Untuk mencapai tingkat ketakwaan tersebut bukanlah perkara yang mudah. Dianugerahinya kita dengan hawa nafsu tentu menjadi kesulitan tersendiri menghadapi segala ujian. Namun di situlah letak pengorbanan yang harus kita lalui. Ketika ada sedikit pengharapan terhadap dunia namun hati dan pikir kita ikhtiarkan untuk mencari keridhaan Allah, di situlah ketakwaan kita dapatkan. 

“Jalan  ketakwaan  sangat  sulit  dan  hanya  orang  yang  benar-benar  mengikuti  kehendak  Allah  Ta’ala  dan  melakukan  apa  yang  Tuhan  inginkan dan tidak mengutakamakan dirinya sendiri, yang dapat menempuhnya. Tidak ada yang dapat  dicapai  dari  kepura-puraan;  karena  itu,  yang  dibutuhkan  adalah  karunia  Allah.  Hal  ini  dapat  terjadi  jika  orang  berdoa  sambil  berusaha.  Allah  Ta’ala  telah  memerintahkan  keduanya, berdoa dan berupaya.” (Malfuzat, Vol. VI, hal. 227)

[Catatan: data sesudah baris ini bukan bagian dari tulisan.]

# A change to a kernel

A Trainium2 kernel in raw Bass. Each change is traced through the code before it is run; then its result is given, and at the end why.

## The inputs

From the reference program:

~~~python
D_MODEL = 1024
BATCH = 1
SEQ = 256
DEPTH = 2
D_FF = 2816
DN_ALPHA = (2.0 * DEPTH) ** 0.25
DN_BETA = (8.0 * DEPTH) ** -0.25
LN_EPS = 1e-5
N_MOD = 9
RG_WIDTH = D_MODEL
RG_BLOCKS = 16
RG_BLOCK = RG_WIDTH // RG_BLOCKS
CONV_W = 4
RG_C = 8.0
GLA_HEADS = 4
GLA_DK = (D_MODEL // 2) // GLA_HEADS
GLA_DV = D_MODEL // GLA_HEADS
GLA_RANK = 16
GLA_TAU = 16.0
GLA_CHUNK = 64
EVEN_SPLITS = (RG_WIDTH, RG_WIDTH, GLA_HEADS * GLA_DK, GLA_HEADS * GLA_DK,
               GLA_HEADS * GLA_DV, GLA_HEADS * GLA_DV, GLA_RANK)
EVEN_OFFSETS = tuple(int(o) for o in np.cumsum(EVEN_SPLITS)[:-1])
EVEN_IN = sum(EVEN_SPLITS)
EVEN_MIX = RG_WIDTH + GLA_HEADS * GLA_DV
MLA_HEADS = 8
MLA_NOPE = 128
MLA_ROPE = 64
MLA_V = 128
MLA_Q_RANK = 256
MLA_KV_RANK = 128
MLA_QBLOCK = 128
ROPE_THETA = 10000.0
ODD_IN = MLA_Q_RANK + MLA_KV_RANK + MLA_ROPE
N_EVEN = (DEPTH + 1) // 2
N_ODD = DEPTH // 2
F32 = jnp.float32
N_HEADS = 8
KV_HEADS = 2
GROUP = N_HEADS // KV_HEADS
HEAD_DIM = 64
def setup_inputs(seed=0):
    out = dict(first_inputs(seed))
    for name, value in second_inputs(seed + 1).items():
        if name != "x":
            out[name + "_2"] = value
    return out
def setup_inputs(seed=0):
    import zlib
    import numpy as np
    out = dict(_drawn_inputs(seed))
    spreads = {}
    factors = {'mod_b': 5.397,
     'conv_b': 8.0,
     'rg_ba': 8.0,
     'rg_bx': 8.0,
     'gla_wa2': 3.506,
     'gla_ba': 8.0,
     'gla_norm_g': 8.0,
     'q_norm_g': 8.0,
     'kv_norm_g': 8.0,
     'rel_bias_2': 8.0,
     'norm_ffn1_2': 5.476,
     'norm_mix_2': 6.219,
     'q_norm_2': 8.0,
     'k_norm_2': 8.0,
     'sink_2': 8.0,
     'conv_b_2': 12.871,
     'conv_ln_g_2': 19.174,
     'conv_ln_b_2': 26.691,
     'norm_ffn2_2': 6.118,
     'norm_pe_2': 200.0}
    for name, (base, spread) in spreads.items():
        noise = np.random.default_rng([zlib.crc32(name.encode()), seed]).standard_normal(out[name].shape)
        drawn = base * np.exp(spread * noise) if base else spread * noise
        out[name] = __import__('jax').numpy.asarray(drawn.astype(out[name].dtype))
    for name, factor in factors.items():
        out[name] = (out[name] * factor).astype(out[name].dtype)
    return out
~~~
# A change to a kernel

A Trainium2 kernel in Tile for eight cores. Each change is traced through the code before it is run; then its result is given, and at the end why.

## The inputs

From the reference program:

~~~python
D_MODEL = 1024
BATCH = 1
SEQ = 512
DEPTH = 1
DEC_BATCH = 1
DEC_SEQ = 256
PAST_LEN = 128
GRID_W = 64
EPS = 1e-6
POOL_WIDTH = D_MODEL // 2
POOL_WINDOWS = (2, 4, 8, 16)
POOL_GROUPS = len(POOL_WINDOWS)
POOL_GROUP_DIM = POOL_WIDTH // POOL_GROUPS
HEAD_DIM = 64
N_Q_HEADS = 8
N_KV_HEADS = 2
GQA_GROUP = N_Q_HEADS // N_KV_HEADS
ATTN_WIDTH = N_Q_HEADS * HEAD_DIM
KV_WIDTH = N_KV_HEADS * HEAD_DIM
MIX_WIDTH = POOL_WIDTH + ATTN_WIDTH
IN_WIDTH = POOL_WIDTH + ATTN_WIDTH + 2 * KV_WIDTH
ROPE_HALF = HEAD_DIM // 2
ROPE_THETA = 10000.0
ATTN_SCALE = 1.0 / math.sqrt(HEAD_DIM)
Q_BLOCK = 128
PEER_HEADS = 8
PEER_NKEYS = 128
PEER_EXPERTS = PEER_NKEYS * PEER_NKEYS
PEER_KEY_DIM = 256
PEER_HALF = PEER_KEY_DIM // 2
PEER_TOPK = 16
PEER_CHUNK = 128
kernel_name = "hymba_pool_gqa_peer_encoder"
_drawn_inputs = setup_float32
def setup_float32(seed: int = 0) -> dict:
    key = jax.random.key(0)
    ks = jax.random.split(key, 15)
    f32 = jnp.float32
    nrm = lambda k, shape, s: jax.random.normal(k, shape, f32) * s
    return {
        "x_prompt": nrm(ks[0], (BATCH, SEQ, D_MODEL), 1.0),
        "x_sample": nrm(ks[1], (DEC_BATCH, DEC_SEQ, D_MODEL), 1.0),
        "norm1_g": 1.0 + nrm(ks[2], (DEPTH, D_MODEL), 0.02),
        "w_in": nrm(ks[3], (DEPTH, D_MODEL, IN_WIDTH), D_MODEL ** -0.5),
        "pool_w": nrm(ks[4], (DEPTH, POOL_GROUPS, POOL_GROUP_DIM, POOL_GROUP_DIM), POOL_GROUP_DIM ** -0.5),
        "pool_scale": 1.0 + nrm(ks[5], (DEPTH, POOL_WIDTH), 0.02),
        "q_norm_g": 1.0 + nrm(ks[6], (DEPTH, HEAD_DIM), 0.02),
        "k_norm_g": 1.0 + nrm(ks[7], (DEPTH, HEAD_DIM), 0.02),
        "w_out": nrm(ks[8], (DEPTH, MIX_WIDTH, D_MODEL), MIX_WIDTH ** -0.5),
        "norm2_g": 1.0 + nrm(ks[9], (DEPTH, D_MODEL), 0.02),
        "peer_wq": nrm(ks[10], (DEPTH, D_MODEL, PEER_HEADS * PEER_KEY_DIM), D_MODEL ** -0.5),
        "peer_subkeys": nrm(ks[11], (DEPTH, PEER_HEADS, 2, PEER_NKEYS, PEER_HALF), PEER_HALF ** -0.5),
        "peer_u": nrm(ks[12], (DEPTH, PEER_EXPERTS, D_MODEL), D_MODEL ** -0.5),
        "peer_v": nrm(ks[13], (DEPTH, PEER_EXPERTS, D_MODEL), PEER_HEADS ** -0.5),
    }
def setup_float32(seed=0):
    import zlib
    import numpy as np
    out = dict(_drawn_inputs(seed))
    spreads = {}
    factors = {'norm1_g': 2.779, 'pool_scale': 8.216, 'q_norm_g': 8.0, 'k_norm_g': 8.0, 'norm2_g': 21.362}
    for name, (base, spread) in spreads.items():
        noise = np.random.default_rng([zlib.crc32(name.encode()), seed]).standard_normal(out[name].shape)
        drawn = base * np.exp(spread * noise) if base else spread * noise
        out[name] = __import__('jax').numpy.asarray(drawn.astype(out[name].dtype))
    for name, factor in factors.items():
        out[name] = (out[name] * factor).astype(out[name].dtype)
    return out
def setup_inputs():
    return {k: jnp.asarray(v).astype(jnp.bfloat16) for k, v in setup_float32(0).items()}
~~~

Para nabi dan rasul merupakan orang-orang yang memiliki tingkat ketakwaan yang sempurna karena ketinggian derajat mereka berbanding lurus dengan ujian yang mereka hadapi. Ujian yang mereka hadapi pun tidak hanya berbentuk kesulitan namun dalam bentuk kenikmatan pula, sehingga keimanan mereka sangatlah konsisten dalam keadaan senang maupun susah. Mereka tidak pernah tergelincir pada nikmat-nikmat dunia yang Allah karuniakan kepada mereka, dan pula tidak terpuruk pada setiap kesulitan yang Allah hamparkan di depan mereka. Ini karena keyakinan mereka bahwa sebaiknya-baiknya nikmat dan sesulit-sulitnya ujian adalah yang membawa mereka meraih keridhaan Allah Ta’ala, atau dengan kata lain mereka mampu bersabar atas segala sesuatu yang terjadi kepada mereka. 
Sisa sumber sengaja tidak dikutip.